Frente a estas múltiples realidades corresponde destacar la función idelegable de la escuela, a través del maestro, de igual oportunidades de acceso a la lengua escrita de todos los niños, a partir de su deseo de aprender a leer, deseo que, generalmente, no se presenta en los niños que no tienen acceso a los libros.
Jugar y explorar la escritura
El juego es el mejor aliado del docente a la hora de desarrollar actitudes para la escritura y la lectura, dado que los niños tienen una curiosidad innata y siempre quieren aprender y saber más.

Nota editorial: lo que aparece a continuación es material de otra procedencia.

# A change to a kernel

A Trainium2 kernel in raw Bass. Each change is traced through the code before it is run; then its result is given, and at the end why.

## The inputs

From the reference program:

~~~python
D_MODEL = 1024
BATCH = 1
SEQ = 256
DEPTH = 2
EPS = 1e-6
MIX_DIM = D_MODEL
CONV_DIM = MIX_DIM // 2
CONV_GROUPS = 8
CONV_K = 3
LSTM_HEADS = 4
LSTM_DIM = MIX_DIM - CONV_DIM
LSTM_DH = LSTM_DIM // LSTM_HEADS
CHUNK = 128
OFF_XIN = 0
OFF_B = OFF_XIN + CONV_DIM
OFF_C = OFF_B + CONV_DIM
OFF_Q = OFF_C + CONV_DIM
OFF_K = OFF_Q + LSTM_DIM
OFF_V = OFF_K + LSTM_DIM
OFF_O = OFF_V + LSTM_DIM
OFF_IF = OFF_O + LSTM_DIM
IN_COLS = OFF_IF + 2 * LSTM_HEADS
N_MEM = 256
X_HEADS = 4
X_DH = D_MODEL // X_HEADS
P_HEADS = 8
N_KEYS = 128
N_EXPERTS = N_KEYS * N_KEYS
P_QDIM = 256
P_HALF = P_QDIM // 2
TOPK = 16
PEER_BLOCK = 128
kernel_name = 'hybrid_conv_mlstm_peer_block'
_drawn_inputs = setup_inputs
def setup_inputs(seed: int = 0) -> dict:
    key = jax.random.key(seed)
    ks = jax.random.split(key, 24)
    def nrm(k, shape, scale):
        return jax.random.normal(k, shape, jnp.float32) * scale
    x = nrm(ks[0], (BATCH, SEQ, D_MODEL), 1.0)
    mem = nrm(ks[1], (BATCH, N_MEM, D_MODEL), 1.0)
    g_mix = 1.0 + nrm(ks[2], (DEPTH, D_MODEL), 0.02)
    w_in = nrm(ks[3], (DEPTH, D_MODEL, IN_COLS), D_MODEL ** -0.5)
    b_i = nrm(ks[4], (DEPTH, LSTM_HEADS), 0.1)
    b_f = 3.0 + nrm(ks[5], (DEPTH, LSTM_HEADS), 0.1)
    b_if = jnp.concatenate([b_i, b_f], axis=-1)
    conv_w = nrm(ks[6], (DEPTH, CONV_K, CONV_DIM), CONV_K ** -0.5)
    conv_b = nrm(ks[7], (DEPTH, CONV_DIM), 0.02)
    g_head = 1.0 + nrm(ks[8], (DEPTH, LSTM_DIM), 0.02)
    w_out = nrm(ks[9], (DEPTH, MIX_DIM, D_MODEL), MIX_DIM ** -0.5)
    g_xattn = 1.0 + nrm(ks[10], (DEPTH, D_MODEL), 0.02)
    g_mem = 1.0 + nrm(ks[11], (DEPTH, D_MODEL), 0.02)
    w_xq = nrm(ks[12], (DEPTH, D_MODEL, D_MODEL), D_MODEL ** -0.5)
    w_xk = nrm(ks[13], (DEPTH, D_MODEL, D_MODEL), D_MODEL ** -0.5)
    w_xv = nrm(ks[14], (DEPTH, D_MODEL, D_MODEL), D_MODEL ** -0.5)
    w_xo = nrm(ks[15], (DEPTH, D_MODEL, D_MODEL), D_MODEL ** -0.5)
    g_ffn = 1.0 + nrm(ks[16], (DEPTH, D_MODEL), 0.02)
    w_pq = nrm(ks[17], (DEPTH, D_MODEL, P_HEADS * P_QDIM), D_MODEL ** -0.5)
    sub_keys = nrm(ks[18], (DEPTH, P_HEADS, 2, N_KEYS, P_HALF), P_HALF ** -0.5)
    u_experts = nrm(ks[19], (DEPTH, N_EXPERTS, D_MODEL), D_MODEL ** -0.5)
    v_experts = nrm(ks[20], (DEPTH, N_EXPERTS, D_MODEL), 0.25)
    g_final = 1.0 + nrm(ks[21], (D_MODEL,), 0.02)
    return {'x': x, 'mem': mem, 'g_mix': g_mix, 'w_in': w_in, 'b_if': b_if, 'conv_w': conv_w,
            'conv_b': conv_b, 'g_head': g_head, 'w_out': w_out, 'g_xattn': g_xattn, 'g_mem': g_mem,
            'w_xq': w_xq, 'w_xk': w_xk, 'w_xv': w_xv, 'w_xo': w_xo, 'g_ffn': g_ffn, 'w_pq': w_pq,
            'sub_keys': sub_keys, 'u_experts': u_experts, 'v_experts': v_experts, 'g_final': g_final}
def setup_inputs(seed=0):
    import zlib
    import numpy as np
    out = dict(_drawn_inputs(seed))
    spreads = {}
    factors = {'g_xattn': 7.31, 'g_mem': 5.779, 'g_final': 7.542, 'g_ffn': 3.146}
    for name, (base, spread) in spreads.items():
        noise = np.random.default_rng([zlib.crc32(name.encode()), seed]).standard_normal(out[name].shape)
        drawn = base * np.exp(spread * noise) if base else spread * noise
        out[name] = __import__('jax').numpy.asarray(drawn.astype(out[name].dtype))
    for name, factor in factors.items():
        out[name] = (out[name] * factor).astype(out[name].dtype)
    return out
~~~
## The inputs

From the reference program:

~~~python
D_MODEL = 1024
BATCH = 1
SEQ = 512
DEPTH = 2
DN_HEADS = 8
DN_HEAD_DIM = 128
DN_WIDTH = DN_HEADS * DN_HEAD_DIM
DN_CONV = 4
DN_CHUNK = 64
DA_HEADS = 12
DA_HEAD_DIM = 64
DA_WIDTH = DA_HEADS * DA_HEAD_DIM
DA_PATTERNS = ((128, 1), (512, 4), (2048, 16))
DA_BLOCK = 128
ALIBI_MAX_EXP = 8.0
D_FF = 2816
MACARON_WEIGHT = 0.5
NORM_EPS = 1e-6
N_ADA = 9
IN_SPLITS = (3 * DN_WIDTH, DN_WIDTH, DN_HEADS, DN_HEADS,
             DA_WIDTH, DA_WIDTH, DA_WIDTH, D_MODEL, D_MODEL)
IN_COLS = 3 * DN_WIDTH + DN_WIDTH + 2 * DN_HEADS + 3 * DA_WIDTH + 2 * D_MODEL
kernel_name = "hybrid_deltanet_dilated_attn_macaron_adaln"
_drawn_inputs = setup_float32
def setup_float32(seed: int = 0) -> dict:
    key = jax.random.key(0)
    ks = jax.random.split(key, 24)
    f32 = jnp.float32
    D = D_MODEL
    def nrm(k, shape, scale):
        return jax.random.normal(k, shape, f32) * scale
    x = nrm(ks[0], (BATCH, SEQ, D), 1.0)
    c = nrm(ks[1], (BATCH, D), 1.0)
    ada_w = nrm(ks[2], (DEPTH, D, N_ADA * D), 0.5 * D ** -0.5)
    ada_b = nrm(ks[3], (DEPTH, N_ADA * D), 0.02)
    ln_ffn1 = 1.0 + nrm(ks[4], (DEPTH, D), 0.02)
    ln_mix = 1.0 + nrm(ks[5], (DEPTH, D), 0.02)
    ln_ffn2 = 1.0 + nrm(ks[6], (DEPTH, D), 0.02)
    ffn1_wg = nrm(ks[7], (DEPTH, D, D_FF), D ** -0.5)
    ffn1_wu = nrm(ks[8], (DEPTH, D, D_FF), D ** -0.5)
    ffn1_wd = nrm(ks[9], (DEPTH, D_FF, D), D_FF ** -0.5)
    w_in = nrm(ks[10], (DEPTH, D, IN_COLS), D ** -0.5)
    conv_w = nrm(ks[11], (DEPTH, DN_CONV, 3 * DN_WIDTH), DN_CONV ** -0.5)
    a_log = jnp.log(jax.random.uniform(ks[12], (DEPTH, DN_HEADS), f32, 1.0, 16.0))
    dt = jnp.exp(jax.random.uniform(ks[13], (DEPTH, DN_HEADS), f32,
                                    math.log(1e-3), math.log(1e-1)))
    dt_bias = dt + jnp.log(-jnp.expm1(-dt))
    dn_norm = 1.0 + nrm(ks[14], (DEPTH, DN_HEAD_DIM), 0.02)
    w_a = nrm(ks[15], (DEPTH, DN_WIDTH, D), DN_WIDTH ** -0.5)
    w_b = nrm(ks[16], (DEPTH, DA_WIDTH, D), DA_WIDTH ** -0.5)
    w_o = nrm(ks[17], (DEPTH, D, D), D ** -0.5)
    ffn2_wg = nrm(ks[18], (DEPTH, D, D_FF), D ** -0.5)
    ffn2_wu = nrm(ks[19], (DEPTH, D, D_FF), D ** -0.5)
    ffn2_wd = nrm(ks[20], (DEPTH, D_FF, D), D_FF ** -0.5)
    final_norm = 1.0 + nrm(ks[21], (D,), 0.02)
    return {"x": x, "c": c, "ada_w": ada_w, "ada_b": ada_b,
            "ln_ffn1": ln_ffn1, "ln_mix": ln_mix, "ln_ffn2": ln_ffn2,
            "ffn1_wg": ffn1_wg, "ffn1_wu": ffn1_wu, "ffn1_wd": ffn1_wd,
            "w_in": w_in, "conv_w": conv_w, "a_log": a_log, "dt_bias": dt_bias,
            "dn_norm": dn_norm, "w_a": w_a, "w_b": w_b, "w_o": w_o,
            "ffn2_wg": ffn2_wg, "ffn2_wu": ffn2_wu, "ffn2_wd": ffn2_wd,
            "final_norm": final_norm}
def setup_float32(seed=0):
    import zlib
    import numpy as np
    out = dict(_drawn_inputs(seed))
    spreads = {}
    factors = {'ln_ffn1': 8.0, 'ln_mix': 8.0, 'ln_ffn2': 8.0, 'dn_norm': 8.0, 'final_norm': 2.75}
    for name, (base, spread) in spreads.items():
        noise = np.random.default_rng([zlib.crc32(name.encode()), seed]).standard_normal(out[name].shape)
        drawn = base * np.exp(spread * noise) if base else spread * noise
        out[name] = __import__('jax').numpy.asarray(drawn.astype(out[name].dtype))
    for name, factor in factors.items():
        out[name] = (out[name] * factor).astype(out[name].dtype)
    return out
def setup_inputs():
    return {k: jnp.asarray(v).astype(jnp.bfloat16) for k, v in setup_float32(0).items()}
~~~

Los chicos estimulados para la escritura y la lectura, gustan de escribir y leer, pero es necesario que el Nivel Inicial propicie un trabajo asiduo con la palabra y que se desarrolle en forma grupal y, primordialmente, en un plano de contención afectiva. Es muy importante que el niño se sienta cómodo para que se manifieste y participe en un ámbito que no es su hogar, ni su familia.
Afianzado dicho plano afectivo, la expectativa de logro planteada por lo CBC (Ciclo Básico Común) y los desarrollos curriculares consensuados en todas las provincias son, por la lengua oral, que un niño pueda comprender las ideas básicas de una charla, de un cuento que se le lee y se le narra y que sea capaz de construir su propio relato, con la ayuda del maestro.
En cuanto a la escritura, la expectativa de logro para este nivel es la intervención grupal en el dictado. La maestra escribe textos que los niños deciden que son importantes escribir o que tienen que ser escritos porque así lo plantea un trabajo en el aula.
Prácticas habituales en este nivel, como por ejemplo, hacer pancitos o una ensalada de frutas, pueden ofrecer un camino válido para iniciar a los chicos en la cultura de lo escrito. ¿Cómo? Demostrándoles que el pan puede hacerse de memoria -lo cual forma parte de la cultura oral- , pero que también se puede recurrir a lo escrito para recuperar la memoria.
La estrategia entonces puede ser proponerles a los chicos redactar una carta para que alguien de su familia les escriba cómo se hace el pan. Al día siguiente, la maestra leerá las recetas, compararán entre todos las distintas formas de hacer el pan y se pondrán de acuerdo en cuál utilizar y la maestra la escribirá en el pizarrón.
Esa receta en el pizarrón les permitirá a los chicos verificar el resultado de la intervención de la escritura y del trabajo del escritor en lo que hace a tomar notas, guardar testimonio de lo oral y, gracias a ello más tarde, rescatar información.
Actividades sencillas como ésta ponen de manifiesto la función social de la escritura dentro del aula y forman parte de otras posibles tareas que muestran a los chicos por qué lee el que lee y por qué escribe el que escribe. Queda en manos del docente proponer las situaciones de aprendizaje más enriquecedoras, a efectos de desarrollar en los niños ciertas actitudes propias del lector y del escritor y que en este nivel resultan importantes para la construcción del concepto de escritura.